(Records from a data collection)
++++
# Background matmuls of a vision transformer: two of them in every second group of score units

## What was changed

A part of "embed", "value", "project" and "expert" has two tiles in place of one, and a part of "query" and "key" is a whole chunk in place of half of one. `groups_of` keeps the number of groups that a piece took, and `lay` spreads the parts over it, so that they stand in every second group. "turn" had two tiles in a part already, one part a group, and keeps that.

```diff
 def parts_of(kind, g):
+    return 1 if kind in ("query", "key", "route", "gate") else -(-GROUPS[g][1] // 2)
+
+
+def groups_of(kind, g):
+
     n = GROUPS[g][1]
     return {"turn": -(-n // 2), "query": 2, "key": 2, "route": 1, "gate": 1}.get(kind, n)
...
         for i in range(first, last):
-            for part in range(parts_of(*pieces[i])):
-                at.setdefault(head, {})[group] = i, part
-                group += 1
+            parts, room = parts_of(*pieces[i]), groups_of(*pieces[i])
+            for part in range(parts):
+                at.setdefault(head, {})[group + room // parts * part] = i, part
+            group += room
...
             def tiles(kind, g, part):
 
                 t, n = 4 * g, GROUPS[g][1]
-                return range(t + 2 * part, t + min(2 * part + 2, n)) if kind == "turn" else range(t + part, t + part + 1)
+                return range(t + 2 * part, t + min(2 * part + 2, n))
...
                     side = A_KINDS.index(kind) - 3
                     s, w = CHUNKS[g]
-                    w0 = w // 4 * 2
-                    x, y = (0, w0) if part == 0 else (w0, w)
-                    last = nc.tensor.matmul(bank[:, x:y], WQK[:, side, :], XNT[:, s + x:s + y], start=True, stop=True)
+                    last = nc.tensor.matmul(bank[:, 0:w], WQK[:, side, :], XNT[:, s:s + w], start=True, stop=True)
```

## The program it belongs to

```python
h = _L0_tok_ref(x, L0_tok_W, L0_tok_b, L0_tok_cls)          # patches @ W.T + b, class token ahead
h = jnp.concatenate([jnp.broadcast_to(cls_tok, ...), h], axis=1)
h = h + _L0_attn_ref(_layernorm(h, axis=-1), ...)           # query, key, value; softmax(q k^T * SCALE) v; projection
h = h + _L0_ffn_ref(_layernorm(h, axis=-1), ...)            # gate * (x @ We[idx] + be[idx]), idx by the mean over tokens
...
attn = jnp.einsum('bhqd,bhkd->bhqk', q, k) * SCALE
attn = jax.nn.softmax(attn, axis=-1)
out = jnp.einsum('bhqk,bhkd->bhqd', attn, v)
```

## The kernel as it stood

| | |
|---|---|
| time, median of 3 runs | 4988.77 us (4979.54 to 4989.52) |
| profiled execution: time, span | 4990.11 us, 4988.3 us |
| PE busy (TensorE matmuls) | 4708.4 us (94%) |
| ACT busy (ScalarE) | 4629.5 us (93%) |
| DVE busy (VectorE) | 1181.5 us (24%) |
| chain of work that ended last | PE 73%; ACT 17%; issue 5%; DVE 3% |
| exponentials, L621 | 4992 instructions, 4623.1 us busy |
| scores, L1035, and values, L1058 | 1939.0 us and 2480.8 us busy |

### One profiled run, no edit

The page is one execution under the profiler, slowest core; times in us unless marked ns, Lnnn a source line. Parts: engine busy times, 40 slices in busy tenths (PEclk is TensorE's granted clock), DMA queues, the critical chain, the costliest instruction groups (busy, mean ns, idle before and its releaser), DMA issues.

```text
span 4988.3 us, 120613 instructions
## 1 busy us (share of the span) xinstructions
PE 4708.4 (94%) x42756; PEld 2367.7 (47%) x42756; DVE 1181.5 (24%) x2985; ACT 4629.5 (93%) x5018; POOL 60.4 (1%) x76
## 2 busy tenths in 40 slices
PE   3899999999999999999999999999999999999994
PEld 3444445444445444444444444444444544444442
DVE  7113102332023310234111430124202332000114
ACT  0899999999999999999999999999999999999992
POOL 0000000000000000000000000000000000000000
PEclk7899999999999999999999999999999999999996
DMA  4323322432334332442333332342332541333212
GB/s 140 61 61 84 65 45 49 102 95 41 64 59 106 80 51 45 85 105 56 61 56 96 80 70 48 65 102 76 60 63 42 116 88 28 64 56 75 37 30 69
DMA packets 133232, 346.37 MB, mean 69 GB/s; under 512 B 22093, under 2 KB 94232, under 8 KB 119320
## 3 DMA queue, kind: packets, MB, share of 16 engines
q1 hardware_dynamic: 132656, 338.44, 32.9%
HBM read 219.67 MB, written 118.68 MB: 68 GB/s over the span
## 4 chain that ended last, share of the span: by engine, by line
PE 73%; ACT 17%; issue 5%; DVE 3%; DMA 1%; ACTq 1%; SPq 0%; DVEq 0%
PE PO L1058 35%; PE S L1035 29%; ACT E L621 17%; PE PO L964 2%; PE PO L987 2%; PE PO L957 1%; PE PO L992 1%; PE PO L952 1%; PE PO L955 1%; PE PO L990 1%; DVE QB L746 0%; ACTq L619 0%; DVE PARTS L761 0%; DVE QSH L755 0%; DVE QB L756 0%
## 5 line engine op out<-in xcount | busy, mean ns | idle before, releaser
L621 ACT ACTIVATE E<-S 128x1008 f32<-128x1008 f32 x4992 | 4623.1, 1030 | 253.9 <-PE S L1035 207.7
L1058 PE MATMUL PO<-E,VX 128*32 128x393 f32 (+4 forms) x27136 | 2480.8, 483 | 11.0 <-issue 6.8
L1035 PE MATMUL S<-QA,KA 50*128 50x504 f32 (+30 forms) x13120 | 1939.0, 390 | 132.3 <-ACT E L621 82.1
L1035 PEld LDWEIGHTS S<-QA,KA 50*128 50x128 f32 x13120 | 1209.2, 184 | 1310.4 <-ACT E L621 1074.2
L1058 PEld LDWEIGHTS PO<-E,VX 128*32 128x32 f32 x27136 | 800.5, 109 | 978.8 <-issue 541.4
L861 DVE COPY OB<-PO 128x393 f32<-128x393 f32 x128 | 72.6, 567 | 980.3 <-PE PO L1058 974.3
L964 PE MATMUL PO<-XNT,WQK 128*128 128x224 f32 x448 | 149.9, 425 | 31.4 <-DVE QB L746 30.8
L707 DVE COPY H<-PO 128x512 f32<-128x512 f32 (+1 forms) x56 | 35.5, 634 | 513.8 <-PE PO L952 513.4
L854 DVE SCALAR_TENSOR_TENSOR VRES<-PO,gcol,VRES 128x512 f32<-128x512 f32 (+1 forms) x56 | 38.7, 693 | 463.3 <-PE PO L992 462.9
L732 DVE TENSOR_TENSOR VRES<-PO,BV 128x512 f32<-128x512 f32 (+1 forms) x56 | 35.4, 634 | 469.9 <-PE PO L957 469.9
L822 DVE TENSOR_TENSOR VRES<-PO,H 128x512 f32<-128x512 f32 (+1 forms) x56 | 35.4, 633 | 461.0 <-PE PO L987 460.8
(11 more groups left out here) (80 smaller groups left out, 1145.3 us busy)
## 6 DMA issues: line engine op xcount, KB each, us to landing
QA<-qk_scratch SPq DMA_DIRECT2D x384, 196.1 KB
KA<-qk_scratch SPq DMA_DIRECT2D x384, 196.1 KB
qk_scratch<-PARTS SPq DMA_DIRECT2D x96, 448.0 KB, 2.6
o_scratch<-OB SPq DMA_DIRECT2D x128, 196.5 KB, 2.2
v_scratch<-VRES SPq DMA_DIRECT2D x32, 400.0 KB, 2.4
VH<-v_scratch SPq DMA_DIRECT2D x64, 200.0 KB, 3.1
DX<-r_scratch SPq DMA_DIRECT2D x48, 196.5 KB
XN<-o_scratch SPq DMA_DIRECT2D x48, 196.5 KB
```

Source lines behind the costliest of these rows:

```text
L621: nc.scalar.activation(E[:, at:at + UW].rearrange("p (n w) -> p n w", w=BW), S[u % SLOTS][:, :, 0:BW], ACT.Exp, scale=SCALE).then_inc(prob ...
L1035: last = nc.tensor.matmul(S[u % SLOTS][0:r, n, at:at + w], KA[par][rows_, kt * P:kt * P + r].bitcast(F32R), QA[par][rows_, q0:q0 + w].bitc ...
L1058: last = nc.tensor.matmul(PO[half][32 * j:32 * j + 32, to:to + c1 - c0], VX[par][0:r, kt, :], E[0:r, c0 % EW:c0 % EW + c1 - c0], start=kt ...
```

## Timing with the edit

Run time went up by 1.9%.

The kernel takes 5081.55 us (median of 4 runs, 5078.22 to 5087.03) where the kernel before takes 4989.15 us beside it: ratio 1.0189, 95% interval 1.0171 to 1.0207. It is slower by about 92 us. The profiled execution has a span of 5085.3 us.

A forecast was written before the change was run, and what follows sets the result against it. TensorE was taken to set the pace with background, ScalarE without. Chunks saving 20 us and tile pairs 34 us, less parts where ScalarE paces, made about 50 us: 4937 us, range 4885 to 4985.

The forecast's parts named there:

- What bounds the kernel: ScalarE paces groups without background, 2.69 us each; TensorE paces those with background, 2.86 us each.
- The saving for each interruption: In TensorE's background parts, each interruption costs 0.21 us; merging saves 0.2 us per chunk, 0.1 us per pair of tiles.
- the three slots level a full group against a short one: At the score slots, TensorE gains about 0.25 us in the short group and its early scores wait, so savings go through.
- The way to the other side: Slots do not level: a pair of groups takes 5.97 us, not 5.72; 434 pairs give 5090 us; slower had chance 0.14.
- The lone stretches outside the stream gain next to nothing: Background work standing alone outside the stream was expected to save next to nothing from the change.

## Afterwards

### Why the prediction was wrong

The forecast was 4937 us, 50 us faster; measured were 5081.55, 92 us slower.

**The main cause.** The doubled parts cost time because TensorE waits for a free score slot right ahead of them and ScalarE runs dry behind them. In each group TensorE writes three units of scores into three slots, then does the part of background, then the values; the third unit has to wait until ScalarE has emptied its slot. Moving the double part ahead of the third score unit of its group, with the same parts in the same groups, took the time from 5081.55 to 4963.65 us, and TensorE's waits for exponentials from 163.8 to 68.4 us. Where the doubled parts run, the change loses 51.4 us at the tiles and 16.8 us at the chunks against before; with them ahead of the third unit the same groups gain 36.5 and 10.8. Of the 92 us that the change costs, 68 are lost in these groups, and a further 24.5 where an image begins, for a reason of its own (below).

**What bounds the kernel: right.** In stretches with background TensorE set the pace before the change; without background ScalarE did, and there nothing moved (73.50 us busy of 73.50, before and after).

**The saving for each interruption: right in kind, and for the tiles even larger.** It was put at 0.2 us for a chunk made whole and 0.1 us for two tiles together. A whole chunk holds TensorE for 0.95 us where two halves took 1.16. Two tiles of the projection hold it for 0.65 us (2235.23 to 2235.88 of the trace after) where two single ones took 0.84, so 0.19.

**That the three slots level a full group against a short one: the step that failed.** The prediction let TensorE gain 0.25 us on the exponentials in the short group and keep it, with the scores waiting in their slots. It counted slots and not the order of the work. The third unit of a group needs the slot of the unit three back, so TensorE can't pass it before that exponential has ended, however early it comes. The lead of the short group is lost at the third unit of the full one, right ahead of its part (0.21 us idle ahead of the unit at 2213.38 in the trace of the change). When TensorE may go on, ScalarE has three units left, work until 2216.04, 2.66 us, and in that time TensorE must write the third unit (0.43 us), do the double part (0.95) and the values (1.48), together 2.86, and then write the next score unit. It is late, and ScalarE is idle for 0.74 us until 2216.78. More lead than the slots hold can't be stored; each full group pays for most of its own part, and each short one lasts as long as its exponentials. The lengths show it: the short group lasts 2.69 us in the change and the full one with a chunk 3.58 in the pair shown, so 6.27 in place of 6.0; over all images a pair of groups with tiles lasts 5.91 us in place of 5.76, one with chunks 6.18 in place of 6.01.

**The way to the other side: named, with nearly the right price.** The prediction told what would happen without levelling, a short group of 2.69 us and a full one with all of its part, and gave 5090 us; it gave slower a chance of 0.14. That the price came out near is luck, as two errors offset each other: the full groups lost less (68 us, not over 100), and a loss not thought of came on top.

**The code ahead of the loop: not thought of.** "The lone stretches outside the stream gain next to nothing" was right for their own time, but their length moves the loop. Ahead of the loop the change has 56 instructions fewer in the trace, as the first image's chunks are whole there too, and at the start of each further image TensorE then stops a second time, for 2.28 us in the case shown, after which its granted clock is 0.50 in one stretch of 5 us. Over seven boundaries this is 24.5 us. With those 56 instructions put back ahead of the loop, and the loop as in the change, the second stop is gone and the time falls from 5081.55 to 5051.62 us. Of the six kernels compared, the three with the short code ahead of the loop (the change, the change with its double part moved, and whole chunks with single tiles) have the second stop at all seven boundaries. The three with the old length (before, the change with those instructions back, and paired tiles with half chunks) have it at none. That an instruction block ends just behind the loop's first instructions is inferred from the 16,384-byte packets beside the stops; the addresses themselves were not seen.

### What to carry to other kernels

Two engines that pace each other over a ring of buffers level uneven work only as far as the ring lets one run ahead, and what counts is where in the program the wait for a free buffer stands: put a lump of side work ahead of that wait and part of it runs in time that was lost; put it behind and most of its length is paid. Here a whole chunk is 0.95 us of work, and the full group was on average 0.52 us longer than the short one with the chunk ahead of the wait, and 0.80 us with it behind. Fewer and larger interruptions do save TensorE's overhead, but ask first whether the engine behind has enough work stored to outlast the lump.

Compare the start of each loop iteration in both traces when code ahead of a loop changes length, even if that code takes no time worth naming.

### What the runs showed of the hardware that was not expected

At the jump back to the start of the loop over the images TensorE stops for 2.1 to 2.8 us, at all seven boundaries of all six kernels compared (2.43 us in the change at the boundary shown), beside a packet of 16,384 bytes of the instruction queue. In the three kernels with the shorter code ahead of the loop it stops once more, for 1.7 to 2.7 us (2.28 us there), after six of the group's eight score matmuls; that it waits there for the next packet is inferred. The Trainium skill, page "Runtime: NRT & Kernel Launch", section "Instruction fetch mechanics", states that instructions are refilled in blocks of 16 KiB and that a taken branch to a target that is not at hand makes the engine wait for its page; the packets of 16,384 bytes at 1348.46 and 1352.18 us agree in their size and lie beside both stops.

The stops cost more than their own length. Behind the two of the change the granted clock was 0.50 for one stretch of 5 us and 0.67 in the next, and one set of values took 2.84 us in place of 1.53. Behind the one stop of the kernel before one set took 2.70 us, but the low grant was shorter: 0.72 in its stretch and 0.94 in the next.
++++
Exercise: From the first line above through the line that contains "## What was changed", quote each line exactly. Output nothing more.

Exercise answer:
# Background matmuls of a vision transformer: two of them in every second group of score units

## What was changed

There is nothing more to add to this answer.